• _Task directions_
From the line containing "pe.wait_ge(dl_kept, (ig +" down to the line containing "dve.wait_ge(y_biased, t + 1)" in the records below, reproduce every line exactly, ends included, and omit all others.

• _Records supplied_

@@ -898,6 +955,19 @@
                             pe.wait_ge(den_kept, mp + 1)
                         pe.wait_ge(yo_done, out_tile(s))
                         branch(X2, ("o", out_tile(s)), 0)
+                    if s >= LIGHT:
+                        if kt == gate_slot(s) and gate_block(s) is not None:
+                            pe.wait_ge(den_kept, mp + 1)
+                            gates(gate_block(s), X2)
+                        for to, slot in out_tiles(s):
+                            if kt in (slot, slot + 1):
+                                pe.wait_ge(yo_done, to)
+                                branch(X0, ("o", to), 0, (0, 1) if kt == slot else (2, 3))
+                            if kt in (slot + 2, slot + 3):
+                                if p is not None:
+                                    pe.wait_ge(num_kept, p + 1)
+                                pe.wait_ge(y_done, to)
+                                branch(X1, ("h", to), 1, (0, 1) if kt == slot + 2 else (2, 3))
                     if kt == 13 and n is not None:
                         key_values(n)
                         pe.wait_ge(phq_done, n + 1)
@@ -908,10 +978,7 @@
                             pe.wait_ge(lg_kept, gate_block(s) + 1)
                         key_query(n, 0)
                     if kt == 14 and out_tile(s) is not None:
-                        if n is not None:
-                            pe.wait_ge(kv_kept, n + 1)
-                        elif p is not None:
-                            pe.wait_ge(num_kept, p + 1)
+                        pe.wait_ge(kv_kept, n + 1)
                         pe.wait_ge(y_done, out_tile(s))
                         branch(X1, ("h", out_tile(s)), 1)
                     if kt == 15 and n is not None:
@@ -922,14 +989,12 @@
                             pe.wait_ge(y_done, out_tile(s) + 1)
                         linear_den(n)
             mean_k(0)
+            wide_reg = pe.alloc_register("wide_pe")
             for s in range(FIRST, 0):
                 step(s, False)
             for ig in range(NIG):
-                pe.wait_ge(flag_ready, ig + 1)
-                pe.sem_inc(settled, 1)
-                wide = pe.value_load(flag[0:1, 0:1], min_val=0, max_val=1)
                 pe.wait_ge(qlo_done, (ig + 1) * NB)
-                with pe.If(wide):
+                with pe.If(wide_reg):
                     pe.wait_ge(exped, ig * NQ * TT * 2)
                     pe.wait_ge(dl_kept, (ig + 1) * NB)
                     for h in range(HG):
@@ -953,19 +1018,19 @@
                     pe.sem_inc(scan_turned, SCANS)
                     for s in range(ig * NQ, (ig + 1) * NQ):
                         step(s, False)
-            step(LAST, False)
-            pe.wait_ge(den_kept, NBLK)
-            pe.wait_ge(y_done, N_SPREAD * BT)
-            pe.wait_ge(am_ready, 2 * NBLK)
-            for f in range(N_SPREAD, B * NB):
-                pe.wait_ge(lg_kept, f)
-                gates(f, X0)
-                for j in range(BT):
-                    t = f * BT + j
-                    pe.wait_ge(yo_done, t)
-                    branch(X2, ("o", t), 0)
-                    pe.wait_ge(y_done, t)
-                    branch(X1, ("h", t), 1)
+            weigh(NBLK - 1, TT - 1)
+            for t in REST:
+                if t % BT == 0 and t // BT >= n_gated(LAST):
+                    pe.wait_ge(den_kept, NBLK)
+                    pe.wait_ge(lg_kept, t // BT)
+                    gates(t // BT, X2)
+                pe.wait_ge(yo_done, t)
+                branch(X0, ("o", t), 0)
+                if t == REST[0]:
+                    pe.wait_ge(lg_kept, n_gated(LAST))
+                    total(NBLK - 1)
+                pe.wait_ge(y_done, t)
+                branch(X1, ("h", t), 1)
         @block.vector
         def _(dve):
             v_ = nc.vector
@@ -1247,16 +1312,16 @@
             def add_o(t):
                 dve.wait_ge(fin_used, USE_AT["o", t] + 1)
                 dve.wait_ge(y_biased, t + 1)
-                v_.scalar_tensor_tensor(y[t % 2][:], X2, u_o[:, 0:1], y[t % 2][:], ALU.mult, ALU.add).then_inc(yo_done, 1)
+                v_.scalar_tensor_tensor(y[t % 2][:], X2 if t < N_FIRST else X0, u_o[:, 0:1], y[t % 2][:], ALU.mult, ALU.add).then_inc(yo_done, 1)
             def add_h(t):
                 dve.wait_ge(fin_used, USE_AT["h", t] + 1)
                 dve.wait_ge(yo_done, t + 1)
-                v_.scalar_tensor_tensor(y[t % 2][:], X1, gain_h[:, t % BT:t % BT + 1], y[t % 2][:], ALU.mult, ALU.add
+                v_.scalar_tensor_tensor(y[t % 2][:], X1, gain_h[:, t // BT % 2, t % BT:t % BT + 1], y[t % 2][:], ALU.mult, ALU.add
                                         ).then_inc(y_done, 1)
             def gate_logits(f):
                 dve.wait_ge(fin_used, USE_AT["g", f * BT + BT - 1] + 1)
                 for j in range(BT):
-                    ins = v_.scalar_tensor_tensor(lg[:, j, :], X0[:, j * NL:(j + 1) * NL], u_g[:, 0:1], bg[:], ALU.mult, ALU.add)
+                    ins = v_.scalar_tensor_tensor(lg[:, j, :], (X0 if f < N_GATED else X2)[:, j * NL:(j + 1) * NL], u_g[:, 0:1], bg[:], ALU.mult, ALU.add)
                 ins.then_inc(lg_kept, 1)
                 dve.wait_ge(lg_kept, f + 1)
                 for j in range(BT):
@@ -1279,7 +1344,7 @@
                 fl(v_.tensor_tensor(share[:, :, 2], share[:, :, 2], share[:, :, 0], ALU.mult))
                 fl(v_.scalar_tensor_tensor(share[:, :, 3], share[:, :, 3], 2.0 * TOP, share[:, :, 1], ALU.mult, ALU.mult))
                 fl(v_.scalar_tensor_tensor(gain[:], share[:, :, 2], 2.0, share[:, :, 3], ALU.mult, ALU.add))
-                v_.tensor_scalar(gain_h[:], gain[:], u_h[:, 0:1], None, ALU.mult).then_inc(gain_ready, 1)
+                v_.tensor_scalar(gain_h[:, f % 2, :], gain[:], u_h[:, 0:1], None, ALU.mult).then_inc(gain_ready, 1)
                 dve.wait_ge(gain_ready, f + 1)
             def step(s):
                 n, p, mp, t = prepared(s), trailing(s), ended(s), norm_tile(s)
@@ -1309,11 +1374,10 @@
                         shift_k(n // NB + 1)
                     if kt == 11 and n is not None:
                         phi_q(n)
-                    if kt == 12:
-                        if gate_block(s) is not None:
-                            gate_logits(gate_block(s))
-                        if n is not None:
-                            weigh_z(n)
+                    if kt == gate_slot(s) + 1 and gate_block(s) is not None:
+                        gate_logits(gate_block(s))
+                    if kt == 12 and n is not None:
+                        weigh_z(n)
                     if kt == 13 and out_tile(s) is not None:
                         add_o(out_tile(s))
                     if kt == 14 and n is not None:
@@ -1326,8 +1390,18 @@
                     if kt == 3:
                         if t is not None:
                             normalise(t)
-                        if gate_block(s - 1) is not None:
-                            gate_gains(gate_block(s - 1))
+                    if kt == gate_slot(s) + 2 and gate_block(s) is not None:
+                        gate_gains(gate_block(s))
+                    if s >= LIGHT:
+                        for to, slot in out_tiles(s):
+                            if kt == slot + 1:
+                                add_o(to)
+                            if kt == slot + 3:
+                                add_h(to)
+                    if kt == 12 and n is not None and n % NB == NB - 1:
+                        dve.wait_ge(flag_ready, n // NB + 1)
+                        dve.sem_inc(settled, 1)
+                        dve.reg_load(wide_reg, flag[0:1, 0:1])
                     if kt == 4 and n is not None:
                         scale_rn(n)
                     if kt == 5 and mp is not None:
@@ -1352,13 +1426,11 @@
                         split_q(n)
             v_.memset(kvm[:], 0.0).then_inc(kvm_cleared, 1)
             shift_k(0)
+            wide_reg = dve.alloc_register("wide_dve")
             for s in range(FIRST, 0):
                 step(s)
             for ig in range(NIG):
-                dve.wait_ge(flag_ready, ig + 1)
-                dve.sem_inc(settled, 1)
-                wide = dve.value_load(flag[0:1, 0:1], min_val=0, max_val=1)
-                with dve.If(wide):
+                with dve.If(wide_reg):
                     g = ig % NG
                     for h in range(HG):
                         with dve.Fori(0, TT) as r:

• _Result for this exercise_
                     pe.wait_ge(dl_kept, (ig + 1) * NB)
                     for h in range(HG):
@@ -953,19 +1018,19 @@
                     pe.sem_inc(scan_turned, SCANS)
                     for s in range(ig * NQ, (ig + 1) * NQ):
                         step(s, False)
-            step(LAST, False)
-            pe.wait_ge(den_kept, NBLK)
-            pe.wait_ge(y_done, N_SPREAD * BT)
-            pe.wait_ge(am_ready, 2 * NBLK)
-            for f in range(N_SPREAD, B * NB):
-                pe.wait_ge(lg_kept, f)
-                gates(f, X0)
-                for j in range(BT):
-                    t = f * BT + j
-                    pe.wait_ge(yo_done, t)
-                    branch(X2, ("o", t), 0)
-                    pe.wait_ge(y_done, t)
-                    branch(X1, ("h", t), 1)
+            weigh(NBLK - 1, TT - 1)
+            for t in REST:
+                if t % BT == 0 and t // BT >= n_gated(LAST):
+                    pe.wait_ge(den_kept, NBLK)
+                    pe.wait_ge(lg_kept, t // BT)
+                    gates(t // BT, X2)
+                pe.wait_ge(yo_done, t)
+                branch(X0, ("o", t), 0)
+                if t == REST[0]:
+                    pe.wait_ge(lg_kept, n_gated(LAST))
+                    total(NBLK - 1)
+                pe.wait_ge(y_done, t)
+                branch(X1, ("h", t), 1)
         @block.vector
         def _(dve):
             v_ = nc.vector
@@ -1247,16 +1312,16 @@
             def add_o(t):
                 dve.wait_ge(fin_used, USE_AT["o", t] + 1)
                 dve.wait_ge(y_biased, t + 1)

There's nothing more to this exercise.